The problem is that there is a double incentive to cut down trees. We benefit from the timber, then benefit again from using/farming the land that is now cleared. As long as a tree is worth more dead than alive, this will continue. So, how to make a tree more valuable alive than dead?
The realization that trees are living things that provides «natural services» makes us able to price them. Trees clean up the air, locks away carbon and clean water-streams. So, ignoring everything else: how much is locked away carbon worth?
A company has two choices: pay to reduce own emission by some means, or pay to offset the same emissions elsewhere. The price of carbon locked away in trees is then equivalent to what companies must pay to reduce their own emissions by the same amount. Or more precise: Any price that companies pay for cutting emissions that is higher than any income from alternative use of the forestated land.

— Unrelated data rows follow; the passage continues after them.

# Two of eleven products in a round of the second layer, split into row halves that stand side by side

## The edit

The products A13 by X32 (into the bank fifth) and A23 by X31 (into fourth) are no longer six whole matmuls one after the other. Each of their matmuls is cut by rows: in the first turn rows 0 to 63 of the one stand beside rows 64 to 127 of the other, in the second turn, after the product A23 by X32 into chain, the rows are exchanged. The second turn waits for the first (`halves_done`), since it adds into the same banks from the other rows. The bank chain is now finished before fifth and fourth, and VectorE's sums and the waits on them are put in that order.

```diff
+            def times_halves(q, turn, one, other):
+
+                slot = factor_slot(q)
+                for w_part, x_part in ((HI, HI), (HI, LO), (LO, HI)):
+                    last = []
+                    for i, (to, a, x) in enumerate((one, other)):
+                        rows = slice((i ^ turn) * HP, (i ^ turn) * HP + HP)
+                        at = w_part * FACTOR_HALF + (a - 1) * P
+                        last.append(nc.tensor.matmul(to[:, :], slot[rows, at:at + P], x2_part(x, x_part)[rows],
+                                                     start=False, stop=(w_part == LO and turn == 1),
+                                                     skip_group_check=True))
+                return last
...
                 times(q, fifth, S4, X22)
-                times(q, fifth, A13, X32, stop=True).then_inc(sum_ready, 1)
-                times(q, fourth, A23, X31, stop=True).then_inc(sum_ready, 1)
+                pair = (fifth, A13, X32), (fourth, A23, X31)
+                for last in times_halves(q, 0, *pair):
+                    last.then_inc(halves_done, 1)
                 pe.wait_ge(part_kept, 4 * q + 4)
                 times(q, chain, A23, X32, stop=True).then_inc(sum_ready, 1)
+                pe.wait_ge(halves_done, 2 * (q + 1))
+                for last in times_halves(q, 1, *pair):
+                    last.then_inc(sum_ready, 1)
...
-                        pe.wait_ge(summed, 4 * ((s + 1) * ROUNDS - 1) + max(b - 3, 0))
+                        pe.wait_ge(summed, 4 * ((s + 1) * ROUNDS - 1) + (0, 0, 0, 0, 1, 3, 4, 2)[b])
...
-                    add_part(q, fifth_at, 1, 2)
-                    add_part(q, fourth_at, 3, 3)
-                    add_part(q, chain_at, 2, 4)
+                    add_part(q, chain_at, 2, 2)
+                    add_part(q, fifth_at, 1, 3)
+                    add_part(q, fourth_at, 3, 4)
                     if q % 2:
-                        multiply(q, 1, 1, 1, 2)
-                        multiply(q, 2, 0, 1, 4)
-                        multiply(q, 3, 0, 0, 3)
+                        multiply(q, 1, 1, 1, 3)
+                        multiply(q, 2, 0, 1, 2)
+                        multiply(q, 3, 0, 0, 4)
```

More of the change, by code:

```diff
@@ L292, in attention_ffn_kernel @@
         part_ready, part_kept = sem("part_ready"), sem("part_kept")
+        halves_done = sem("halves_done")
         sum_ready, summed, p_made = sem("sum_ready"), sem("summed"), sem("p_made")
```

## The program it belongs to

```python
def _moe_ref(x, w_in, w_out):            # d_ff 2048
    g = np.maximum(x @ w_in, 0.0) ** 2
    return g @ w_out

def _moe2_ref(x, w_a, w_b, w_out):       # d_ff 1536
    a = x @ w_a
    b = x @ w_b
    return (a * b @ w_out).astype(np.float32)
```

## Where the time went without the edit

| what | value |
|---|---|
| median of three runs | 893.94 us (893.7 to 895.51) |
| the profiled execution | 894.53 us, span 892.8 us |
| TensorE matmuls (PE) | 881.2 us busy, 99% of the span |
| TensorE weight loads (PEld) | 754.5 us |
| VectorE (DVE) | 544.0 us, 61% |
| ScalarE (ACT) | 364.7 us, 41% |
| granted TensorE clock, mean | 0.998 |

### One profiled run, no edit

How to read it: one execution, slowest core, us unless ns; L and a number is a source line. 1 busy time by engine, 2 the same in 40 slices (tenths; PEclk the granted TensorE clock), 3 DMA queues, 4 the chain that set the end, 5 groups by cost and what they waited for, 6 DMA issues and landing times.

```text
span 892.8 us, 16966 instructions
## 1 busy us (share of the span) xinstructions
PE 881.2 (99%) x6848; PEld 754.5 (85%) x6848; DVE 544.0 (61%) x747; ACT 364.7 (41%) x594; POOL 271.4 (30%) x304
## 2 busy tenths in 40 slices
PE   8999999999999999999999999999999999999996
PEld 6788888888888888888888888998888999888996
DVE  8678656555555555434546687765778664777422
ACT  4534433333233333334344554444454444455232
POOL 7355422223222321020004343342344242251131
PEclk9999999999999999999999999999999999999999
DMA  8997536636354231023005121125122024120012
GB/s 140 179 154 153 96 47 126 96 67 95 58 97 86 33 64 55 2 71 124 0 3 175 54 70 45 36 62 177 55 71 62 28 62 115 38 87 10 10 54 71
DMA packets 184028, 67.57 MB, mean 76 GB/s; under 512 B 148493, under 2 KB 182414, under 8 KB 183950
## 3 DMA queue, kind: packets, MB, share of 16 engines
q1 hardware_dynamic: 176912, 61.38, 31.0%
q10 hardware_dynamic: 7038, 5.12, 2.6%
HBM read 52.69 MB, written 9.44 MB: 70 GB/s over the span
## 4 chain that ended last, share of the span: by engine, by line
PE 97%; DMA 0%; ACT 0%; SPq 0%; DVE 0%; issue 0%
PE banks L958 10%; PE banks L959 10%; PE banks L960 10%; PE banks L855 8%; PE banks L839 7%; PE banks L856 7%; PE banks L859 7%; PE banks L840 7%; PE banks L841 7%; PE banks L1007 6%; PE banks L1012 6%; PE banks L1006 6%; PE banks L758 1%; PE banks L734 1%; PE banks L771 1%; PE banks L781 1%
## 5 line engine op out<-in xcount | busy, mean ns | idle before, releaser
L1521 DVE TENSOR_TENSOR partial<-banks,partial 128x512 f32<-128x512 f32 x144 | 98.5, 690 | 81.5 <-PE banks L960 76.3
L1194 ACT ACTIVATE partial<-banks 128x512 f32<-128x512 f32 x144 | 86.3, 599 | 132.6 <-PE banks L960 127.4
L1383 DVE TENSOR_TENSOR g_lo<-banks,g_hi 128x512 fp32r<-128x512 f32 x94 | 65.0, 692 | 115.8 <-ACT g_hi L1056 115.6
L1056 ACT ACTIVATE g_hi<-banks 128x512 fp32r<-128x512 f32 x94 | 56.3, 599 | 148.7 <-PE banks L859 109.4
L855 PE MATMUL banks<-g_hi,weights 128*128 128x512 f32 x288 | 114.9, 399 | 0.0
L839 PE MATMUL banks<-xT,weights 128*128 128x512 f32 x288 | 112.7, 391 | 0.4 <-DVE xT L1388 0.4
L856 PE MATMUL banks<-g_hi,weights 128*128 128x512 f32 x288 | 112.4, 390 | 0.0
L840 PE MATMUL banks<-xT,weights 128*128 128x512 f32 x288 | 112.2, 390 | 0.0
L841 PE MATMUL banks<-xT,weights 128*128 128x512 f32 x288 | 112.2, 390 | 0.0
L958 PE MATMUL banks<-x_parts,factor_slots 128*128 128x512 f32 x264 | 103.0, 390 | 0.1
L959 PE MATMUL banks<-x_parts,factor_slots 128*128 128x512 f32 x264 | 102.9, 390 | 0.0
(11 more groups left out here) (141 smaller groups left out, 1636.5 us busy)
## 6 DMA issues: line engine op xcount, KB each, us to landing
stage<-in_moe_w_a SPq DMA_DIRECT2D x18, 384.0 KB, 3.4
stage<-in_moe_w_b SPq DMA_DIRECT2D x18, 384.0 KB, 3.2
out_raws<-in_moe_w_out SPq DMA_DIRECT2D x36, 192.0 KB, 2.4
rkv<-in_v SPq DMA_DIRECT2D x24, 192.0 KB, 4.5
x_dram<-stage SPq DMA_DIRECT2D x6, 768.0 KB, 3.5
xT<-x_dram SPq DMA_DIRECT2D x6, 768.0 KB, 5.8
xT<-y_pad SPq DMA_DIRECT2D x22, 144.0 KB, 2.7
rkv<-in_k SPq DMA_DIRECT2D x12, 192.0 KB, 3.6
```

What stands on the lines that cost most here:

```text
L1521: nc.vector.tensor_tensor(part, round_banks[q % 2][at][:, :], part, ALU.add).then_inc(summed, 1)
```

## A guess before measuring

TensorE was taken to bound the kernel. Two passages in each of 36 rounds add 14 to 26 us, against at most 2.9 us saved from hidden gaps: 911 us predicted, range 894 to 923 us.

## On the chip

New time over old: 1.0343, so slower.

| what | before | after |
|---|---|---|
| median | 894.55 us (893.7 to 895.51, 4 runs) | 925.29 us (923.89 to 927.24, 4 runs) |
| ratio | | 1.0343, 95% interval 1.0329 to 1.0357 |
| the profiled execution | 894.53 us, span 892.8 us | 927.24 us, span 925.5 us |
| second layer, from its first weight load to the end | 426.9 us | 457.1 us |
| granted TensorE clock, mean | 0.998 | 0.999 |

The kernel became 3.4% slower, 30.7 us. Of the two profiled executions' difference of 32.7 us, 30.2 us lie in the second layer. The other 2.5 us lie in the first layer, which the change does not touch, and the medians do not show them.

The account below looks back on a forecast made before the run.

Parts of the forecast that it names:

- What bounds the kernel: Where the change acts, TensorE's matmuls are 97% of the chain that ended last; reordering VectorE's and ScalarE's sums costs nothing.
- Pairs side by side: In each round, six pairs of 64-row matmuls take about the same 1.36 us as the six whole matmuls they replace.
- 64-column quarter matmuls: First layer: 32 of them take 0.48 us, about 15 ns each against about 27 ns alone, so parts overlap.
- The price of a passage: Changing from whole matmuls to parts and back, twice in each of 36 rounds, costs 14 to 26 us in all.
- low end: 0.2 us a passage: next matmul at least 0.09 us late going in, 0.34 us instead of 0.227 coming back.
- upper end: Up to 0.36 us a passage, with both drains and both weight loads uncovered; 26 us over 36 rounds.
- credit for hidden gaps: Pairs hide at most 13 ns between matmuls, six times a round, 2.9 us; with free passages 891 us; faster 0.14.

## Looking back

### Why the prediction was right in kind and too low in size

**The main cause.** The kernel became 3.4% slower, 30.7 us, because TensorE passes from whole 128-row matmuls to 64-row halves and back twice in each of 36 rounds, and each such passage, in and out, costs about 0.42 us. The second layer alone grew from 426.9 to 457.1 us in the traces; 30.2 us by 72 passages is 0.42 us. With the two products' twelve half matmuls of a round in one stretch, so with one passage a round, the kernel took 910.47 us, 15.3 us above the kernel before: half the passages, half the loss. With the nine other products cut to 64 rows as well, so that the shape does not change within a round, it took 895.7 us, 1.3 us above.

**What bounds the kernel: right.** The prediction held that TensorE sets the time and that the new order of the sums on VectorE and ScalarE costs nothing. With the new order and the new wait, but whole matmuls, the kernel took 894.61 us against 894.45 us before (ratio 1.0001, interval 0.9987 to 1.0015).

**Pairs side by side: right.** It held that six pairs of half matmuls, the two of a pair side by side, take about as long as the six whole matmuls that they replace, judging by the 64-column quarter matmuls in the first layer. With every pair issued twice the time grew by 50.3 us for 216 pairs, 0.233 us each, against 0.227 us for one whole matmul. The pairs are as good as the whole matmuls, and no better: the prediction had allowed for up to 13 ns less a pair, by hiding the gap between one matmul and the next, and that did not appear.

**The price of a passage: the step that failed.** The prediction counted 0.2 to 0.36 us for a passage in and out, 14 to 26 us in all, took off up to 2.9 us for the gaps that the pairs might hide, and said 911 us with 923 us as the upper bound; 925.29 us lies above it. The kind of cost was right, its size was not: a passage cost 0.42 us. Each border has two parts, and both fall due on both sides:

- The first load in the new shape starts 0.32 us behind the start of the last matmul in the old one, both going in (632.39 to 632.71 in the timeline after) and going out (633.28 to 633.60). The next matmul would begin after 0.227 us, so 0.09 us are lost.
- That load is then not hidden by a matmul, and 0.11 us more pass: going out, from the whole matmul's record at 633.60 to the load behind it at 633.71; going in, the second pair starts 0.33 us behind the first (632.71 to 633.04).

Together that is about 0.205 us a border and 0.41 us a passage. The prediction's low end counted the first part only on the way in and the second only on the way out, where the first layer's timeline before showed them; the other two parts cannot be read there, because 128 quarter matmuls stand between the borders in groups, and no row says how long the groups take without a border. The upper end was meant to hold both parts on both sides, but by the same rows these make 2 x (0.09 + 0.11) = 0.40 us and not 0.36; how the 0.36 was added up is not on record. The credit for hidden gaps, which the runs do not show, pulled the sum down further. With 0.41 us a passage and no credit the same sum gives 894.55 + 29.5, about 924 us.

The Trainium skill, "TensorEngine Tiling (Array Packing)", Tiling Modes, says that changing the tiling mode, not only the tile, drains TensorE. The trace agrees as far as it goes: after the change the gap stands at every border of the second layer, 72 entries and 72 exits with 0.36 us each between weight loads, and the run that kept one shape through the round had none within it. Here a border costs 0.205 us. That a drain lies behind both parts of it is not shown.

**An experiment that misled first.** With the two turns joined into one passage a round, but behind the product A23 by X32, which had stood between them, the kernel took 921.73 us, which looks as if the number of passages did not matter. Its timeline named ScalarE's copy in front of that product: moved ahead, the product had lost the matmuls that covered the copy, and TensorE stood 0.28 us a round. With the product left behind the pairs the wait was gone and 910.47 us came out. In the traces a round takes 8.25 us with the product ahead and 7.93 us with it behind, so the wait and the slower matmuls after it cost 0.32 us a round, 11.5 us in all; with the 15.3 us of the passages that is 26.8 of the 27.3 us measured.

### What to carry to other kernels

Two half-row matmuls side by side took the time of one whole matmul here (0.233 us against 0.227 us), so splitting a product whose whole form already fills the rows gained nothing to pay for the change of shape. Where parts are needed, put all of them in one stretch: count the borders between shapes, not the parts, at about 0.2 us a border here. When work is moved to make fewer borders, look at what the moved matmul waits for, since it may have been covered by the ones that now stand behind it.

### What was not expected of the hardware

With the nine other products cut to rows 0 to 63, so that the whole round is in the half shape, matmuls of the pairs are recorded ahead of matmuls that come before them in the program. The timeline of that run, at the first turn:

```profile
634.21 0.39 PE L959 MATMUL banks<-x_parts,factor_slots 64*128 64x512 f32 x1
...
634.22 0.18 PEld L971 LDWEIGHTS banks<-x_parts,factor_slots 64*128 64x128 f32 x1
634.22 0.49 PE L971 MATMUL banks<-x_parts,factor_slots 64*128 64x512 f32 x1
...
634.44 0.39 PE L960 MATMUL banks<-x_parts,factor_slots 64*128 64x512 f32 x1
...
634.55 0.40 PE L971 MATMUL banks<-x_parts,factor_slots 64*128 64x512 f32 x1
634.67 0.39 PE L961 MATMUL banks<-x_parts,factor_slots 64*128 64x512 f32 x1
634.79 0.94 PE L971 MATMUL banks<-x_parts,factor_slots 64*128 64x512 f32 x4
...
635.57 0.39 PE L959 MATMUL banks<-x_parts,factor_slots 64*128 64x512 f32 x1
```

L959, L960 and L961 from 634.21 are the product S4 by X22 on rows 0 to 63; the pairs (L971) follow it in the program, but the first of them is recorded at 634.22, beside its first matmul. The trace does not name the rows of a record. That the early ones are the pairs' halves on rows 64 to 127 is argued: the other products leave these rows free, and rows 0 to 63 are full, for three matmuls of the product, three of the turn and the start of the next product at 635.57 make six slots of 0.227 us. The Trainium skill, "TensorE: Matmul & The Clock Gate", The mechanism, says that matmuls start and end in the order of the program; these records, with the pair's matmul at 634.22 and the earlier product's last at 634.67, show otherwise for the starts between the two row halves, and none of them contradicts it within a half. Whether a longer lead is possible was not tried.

That means (if we ignore tradable quotas), that a company should mitigate until the marginal cost of mitigation exceeds what a farmer needs to choose conservation over utilization. After this cost, they should only fund forest to offset carbon rather than mitigate.
Preferably, we do not pay to seed trees, they tend to become inefficient monocultures! However, it can be done by paying for an area of forest to remain conserved, held up against an average/estimated deforestation rate of the area. The «fictional deforestation» are then the avoided emissions, and hence, the amount that is offset and paid for. The area may be monitored by satellite images.
Now the farmer earns more from letting the trees live, and the companies save more by paying for the trees rather than paying to reduce own emissions once the environmental regulations are tightened.